DFG underlines the need for long-term, knowledge-driven basic research

In view of the coronavirus pandemic, the Deutsche Forschungsgemeinschaft (DFG, German Research Foundation) has underlined the need for long-term, knowledge-driven basic research.

Like all infectious diseases, the current coronavirus pandemic can be tackled all the more effectively the better we understand the pathogen and its effects on humans. This requires comprehensive long-term research, with the aim of understanding the genetic, biological, environmental, medical and socio-economic factors associated with an outbreak of this kind. Everything we currently know about the coronavirus, including diagnostic methods and possible treatment approaches, ultimately derives from the results of basic research."
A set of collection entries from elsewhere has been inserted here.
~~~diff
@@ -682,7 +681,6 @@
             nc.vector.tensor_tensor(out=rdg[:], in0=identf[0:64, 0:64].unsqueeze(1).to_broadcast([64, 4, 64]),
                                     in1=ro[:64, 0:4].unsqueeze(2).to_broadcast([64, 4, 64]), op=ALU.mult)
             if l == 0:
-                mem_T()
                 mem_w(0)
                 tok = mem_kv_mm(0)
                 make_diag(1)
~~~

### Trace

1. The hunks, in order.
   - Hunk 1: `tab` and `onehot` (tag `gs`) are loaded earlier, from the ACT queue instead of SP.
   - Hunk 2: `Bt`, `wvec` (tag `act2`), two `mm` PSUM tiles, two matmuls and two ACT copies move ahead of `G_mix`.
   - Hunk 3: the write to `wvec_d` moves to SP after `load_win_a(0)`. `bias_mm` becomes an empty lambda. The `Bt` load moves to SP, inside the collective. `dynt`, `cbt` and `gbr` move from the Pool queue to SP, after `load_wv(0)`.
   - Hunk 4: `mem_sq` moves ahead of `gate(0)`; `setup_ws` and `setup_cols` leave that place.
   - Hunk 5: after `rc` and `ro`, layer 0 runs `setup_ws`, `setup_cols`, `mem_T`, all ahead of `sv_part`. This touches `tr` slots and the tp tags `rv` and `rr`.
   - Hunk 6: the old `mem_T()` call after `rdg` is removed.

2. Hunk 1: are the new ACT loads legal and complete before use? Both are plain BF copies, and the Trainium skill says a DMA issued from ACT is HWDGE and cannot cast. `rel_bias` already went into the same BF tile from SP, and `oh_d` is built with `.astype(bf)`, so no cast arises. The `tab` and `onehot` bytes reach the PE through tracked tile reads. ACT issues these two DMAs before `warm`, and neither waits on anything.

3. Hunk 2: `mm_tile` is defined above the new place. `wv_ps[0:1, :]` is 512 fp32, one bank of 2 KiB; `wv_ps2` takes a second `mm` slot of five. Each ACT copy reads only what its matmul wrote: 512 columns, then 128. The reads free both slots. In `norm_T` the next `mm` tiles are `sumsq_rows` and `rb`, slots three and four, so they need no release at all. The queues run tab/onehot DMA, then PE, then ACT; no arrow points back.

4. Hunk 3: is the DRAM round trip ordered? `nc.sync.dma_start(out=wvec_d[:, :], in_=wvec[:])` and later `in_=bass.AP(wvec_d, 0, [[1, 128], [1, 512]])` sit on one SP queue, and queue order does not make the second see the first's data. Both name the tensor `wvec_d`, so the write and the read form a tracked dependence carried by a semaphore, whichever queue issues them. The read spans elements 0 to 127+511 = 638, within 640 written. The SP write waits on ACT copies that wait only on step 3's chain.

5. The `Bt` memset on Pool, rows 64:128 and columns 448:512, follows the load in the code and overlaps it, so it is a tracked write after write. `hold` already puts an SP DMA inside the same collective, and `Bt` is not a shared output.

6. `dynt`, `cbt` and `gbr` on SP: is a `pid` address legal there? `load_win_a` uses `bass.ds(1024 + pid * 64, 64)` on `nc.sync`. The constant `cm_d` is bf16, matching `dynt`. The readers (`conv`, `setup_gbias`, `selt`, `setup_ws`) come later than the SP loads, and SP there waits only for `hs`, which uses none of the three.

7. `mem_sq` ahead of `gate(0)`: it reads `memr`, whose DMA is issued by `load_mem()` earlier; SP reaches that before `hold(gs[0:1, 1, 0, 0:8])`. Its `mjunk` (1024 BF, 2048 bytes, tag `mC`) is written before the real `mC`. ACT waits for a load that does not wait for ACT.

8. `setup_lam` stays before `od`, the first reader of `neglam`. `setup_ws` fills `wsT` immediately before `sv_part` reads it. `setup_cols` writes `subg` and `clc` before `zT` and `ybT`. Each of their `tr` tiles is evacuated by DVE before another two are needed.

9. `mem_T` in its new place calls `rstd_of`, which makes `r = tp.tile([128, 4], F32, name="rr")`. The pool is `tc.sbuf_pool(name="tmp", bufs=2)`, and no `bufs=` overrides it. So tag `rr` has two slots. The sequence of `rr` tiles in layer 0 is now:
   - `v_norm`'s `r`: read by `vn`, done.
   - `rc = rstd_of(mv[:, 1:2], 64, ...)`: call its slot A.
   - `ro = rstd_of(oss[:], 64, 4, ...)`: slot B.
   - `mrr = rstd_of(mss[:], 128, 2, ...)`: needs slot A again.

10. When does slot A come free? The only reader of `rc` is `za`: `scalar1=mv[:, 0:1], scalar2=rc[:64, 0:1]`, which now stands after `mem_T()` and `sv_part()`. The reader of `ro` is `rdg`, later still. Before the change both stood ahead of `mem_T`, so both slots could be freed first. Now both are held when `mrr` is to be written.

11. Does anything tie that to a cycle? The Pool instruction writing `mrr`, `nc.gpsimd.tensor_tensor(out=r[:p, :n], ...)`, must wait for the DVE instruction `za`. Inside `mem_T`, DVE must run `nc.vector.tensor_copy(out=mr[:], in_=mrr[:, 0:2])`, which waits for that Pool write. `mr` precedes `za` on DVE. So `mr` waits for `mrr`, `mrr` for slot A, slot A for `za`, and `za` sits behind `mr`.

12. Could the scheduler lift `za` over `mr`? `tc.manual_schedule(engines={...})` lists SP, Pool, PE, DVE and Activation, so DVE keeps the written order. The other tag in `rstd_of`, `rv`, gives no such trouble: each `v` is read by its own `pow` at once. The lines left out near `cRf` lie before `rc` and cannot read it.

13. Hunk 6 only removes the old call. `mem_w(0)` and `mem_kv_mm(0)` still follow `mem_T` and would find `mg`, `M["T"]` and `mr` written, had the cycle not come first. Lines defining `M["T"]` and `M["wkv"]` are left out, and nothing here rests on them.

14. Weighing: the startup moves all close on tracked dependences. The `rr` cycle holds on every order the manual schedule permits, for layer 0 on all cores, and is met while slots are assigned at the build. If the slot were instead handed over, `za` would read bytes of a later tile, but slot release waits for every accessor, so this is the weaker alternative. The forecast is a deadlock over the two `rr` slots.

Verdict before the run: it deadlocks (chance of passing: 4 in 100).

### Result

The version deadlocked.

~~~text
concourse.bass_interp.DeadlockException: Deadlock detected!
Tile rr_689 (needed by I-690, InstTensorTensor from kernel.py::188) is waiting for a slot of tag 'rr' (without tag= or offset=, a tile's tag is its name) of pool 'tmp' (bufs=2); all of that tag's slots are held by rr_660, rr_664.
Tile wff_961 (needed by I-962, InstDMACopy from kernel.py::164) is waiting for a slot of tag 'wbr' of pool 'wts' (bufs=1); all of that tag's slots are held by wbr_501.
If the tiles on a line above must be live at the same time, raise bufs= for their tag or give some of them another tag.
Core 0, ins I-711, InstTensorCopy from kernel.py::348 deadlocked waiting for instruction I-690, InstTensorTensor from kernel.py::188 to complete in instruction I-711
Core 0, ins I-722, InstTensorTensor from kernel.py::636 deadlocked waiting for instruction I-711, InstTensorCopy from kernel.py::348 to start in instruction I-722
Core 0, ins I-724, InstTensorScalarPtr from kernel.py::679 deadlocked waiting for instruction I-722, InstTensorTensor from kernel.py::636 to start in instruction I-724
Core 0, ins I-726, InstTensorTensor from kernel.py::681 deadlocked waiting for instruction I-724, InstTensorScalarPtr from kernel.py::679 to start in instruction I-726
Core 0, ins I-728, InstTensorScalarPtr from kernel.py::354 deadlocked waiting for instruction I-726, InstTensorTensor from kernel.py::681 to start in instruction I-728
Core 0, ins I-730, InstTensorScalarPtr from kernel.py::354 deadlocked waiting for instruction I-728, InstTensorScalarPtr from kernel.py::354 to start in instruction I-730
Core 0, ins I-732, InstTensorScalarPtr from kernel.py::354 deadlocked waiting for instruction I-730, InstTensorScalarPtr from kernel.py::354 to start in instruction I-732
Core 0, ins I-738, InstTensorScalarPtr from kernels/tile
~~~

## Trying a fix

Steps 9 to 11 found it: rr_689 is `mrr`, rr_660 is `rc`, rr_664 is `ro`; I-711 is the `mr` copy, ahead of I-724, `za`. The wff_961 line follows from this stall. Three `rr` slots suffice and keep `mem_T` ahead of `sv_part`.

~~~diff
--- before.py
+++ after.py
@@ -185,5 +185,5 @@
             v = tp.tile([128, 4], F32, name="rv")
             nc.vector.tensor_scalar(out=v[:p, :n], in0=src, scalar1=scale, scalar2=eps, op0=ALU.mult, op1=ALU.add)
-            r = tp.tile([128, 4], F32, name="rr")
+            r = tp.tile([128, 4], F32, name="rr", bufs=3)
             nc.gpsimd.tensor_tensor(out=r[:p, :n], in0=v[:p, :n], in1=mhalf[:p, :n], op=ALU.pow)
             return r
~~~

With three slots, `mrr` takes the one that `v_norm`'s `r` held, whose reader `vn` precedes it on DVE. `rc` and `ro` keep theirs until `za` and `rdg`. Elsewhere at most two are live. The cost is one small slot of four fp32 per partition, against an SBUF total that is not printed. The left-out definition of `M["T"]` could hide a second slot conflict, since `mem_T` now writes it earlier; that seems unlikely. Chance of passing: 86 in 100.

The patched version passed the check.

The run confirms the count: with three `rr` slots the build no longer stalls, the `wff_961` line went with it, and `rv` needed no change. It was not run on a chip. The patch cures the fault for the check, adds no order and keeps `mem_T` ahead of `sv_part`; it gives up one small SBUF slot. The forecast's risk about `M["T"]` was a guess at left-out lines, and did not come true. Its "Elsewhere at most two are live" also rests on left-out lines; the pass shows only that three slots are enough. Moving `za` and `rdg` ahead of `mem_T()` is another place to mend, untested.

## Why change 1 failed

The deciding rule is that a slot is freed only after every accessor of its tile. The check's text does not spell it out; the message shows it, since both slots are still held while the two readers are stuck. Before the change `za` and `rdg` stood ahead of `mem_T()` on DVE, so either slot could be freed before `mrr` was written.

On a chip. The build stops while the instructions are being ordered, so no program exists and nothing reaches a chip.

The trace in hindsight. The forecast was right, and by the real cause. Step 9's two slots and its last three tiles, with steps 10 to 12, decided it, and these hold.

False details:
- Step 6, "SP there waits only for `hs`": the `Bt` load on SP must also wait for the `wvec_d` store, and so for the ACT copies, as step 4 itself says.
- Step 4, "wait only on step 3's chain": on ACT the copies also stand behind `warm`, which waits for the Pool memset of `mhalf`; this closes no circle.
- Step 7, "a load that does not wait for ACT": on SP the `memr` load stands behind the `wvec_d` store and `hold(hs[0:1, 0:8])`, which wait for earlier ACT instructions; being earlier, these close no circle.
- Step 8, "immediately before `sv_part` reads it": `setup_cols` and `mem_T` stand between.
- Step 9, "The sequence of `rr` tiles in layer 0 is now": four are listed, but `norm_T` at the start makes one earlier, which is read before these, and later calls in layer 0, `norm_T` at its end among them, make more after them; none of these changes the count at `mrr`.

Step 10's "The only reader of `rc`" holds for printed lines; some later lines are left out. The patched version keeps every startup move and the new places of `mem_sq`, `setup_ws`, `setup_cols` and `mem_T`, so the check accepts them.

Professor Dr. Katja Becker, President of Germany's largest research funding organization

Becker, who before taking office as DFG President in January was involved in malaria research in West Africa and elsewhere, also called for more intensive international cooperation. "Close communication between scientists, governments, the public and businesses, as well as a cooperative, coordinated approach between countries is essential. This is the only way for researchers and clinicians to efficiently share knowledge and learn from each other, and the only way to effectively limit the spread of the virus and its impacts on many areas of our lives. In the case of a pandemic like this, it is no longer about competition, whether in research or in other areas of society. It is about cooperation, anticipatory action, solidarity and ensuring protection for those who need it most."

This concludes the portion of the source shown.